Learning Workflows

Some AGILab apps include learning components (for example supervised models, reinforcement learning, or graph neural networks). This page describes how to separate training from inference, and how continuous learning and federated learning can be implemented with AGILab’s orchestration and artifact conventions.

Training vs inference

Training updates model parameters (and may produce new checkpoints). Inference consumes a fixed checkpoint to produce decisions, allocations, or predictions.

Reinforcement learning (example)

In reinforcement learning, a policy \(\\pi_\\theta(a \\mid s)\) is trained to maximize expected discounted return:

\[\begin{split}J(\\theta) = \\mathbb{E}\\left[\\sum_{t=0}^{T-1} \\gamma^t r_t\\right]\end{split}\]

where \(\\gamma \\in (0,1]\) is a discount factor and \(r_t\) is the reward at step \(t\).

Optimization / ILP baseline (example)

A deterministic baseline can be expressed as an integer linear program (ILP):

\[\begin{split}\\min_{x} \\; c^\\top x \\quad \\text{s.t.} \\quad Ax \\le b, \\; x \\in \\{0,1\\}^n\end{split}\]

This kind of solver is useful as:

a baseline for evaluation (compare against learned policies), and/or
a teacher that produces high-quality labels to improve learning.
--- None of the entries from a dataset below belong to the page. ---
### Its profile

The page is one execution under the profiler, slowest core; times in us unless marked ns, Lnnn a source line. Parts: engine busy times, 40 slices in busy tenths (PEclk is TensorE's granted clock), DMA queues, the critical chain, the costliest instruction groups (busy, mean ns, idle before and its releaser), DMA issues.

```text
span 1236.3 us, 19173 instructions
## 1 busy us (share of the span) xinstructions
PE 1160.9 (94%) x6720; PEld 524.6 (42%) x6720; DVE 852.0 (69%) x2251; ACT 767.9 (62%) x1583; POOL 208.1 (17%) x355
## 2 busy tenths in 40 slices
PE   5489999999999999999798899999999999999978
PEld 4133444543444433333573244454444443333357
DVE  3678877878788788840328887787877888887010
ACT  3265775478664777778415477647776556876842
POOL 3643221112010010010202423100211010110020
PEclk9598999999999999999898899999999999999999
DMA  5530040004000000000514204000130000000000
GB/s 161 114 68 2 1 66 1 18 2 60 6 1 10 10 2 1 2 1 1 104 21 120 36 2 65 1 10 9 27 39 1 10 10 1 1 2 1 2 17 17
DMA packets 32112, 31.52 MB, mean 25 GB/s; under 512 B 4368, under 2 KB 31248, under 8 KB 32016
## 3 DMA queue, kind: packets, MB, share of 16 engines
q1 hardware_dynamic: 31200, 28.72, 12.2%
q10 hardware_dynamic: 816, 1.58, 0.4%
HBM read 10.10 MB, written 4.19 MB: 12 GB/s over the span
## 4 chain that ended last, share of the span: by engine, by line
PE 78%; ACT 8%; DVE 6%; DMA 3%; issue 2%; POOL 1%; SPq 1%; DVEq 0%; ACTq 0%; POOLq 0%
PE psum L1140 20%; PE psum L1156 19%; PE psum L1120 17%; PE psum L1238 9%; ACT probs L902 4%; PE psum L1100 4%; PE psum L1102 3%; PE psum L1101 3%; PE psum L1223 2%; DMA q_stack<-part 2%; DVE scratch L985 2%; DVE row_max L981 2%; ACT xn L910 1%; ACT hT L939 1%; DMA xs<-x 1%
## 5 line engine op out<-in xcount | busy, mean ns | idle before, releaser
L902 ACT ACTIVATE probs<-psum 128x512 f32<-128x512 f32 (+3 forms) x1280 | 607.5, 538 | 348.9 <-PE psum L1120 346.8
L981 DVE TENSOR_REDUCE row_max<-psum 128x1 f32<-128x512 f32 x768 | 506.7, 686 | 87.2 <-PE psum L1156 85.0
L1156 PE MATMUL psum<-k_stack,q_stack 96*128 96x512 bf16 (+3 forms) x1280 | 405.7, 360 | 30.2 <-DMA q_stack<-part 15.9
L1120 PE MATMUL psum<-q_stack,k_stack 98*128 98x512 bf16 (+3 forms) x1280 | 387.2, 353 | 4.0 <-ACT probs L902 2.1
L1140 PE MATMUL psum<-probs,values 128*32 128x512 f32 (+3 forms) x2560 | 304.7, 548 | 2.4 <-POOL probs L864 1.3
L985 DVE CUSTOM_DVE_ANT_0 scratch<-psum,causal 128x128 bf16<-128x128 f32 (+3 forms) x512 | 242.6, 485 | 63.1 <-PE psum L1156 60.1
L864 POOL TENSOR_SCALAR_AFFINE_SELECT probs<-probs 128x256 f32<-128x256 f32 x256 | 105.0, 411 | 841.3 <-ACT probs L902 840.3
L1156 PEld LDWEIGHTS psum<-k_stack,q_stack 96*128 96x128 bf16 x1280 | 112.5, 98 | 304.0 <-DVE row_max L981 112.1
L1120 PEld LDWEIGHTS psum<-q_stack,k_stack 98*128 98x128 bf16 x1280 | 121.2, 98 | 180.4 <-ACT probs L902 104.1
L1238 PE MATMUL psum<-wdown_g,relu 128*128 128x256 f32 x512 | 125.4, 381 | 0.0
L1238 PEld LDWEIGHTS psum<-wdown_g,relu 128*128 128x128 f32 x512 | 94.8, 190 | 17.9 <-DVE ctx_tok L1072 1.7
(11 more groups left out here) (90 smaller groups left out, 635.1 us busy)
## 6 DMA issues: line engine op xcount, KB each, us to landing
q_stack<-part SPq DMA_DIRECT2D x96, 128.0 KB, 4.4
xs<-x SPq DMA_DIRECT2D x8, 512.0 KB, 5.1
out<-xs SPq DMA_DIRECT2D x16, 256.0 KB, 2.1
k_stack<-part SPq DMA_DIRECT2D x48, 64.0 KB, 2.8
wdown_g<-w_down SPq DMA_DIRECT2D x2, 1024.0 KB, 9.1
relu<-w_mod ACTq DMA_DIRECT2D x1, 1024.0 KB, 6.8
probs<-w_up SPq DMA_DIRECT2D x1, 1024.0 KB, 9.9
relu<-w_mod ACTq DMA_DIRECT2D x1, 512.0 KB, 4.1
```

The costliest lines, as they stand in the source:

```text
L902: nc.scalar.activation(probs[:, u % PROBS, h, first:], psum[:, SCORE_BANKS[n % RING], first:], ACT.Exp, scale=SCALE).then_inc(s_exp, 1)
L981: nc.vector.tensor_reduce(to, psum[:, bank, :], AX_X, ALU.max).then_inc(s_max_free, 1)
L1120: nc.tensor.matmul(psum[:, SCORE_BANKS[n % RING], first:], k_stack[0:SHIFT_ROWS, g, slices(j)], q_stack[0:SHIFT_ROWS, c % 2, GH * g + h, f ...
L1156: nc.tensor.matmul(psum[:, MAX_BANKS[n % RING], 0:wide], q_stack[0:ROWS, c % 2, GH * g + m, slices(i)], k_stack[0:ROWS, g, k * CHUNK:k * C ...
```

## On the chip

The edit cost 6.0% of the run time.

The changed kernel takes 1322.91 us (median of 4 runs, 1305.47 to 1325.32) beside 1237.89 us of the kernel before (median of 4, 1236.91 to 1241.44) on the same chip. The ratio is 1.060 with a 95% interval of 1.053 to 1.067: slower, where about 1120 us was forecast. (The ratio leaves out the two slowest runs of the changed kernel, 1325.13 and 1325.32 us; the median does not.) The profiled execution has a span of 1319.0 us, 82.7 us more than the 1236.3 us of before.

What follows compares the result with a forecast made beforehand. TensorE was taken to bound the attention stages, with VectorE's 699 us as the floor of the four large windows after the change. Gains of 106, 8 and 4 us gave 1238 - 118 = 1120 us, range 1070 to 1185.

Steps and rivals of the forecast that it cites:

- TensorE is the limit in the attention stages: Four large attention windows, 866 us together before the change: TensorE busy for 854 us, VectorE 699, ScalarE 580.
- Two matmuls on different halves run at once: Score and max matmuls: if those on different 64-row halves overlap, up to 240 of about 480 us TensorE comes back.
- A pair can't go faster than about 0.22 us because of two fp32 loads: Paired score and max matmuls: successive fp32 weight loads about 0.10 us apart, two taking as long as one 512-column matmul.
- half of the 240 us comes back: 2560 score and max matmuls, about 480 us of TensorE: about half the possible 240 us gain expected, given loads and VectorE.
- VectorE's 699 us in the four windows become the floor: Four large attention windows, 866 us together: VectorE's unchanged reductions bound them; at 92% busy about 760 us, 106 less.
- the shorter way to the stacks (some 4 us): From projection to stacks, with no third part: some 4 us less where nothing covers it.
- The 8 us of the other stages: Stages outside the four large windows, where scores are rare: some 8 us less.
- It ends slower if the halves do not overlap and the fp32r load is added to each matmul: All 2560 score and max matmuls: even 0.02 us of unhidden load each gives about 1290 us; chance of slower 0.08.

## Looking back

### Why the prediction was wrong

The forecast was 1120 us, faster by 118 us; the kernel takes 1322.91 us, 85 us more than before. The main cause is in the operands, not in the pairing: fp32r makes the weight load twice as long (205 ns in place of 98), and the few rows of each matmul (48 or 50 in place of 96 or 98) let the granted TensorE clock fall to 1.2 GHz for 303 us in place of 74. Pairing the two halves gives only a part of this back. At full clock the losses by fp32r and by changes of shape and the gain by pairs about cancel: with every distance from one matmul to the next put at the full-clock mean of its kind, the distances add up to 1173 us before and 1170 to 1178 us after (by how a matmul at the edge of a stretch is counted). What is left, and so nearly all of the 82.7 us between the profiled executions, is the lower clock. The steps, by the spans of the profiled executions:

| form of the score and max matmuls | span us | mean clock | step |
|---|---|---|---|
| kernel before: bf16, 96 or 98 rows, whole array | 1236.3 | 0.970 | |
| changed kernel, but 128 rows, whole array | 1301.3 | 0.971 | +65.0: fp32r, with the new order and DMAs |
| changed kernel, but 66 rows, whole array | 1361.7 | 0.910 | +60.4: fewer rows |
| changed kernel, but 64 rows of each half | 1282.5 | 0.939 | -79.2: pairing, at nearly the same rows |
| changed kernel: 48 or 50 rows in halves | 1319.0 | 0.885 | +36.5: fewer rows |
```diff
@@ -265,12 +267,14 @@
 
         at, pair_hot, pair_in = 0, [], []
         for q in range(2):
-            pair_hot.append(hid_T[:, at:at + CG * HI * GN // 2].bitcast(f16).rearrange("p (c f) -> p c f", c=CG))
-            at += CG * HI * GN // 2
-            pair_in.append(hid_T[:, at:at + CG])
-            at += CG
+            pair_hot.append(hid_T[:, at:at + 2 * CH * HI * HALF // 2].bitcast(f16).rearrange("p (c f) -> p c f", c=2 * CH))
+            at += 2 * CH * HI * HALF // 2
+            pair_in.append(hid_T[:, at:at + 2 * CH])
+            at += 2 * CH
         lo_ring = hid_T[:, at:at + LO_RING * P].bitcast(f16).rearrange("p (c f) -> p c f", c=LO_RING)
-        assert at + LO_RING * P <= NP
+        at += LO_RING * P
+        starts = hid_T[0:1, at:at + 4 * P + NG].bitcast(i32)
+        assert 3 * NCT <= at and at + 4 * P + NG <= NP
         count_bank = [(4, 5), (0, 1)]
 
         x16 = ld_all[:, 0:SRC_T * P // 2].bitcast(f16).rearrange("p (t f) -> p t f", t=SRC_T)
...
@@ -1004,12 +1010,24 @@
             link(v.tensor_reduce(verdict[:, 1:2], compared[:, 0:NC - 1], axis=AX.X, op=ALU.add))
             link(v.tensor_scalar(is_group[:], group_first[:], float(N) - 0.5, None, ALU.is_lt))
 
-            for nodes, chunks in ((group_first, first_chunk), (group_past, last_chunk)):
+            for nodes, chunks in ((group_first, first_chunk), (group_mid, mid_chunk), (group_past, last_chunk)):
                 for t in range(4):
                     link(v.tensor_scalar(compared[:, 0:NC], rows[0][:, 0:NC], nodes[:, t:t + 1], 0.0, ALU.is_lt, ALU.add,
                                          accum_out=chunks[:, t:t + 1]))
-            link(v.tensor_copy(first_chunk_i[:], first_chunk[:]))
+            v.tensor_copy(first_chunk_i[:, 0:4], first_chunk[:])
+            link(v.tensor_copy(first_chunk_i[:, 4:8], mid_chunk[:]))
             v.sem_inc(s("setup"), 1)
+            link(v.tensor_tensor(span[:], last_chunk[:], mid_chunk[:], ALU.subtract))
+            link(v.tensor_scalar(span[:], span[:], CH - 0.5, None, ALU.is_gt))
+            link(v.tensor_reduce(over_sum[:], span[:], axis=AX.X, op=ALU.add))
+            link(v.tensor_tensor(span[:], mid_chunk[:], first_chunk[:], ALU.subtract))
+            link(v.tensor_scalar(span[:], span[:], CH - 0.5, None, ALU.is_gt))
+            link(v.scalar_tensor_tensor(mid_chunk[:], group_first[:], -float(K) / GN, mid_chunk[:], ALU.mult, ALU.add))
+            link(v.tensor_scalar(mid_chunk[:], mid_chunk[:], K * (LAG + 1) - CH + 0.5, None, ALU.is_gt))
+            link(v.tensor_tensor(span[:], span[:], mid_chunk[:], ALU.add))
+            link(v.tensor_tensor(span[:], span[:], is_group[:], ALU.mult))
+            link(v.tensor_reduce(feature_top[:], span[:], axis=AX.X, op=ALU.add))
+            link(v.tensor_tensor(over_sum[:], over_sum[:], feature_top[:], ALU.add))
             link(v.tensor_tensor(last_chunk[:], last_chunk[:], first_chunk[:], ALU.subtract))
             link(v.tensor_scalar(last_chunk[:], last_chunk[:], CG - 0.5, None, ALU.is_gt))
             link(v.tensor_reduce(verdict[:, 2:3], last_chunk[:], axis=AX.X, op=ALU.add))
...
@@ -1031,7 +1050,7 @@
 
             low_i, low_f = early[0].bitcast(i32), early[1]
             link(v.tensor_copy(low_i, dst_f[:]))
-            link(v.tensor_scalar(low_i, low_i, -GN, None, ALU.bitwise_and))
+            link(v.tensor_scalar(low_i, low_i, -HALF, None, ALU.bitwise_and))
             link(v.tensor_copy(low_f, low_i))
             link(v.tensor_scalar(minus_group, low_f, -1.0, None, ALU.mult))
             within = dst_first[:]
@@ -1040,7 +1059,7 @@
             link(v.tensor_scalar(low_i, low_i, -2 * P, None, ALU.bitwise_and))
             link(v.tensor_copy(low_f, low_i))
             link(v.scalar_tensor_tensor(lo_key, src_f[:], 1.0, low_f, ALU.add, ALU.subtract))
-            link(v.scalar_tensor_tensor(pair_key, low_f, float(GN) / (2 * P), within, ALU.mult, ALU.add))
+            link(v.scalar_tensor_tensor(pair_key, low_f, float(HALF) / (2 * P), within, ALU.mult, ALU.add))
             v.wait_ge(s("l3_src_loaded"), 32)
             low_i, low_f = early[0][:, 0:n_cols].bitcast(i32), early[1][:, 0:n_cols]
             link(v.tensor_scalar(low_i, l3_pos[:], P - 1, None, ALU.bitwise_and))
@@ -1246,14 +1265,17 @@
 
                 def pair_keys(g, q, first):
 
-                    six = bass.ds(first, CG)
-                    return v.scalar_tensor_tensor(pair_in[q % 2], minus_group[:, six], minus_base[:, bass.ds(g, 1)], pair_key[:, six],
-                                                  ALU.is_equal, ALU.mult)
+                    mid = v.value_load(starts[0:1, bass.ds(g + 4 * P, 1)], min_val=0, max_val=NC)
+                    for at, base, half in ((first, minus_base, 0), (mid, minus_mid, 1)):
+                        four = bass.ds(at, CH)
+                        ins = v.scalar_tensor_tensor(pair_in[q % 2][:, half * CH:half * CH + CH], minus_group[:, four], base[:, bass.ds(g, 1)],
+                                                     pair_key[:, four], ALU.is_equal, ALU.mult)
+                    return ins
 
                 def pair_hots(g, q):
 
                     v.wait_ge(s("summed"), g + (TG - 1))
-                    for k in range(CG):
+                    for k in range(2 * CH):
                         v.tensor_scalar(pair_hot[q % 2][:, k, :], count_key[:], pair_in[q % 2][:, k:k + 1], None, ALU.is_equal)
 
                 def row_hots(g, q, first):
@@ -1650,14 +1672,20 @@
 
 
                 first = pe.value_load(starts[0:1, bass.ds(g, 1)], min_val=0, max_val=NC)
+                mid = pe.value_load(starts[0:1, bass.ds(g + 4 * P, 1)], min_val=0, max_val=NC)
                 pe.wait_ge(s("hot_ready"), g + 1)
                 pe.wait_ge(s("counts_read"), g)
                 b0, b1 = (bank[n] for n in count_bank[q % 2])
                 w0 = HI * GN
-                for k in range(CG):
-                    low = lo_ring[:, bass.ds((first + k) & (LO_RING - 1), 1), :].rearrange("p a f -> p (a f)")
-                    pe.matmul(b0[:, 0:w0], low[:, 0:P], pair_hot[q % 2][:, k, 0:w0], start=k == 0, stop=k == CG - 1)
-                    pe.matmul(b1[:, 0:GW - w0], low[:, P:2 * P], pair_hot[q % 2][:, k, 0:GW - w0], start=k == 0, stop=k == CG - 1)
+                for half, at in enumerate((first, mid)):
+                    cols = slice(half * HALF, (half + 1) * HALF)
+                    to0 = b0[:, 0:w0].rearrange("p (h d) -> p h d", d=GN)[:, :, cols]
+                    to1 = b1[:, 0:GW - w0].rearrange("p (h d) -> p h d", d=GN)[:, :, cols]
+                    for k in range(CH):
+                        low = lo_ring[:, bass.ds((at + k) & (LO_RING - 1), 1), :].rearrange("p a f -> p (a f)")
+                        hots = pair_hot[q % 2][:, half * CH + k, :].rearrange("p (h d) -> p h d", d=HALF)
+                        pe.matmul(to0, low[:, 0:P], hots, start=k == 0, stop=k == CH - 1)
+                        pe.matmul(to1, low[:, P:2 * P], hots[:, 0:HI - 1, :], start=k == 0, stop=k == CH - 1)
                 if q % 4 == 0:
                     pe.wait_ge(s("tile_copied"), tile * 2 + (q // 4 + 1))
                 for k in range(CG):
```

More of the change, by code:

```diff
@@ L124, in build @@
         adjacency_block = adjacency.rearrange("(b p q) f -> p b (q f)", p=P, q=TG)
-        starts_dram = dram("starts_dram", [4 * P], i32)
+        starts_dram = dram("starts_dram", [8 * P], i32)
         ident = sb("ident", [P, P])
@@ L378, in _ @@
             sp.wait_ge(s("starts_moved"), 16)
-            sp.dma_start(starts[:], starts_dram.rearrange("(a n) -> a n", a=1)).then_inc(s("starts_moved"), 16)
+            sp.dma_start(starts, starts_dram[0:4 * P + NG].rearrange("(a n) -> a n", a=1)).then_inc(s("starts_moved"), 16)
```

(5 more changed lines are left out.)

Continuous learning (optional)

Continuous learning means periodically updating a model after deployment, using new data or feedback. AGILab does not enable this implicitly, but it provides the building blocks to implement it explicitly:

reproducible run orchestration (AGI.run, AGI.install, AGI.get_distrib)
stable artifact paths (datasets, logs, checkpoints) via AgiEnv and share directory conventions
per-step experiment capture via lab_steps.toml

One common pattern is “solver-as-teacher”:

Run inference with a policy checkpoint to produce decisions.
In parallel (or on sampled episodes), run an optimizer to compute a strong reference solution \(a_t^*\) or a target value \(V^*(s_t)\).
Update the policy using behavior cloning / advantage shaping / reward augmentation, depending on the algorithm.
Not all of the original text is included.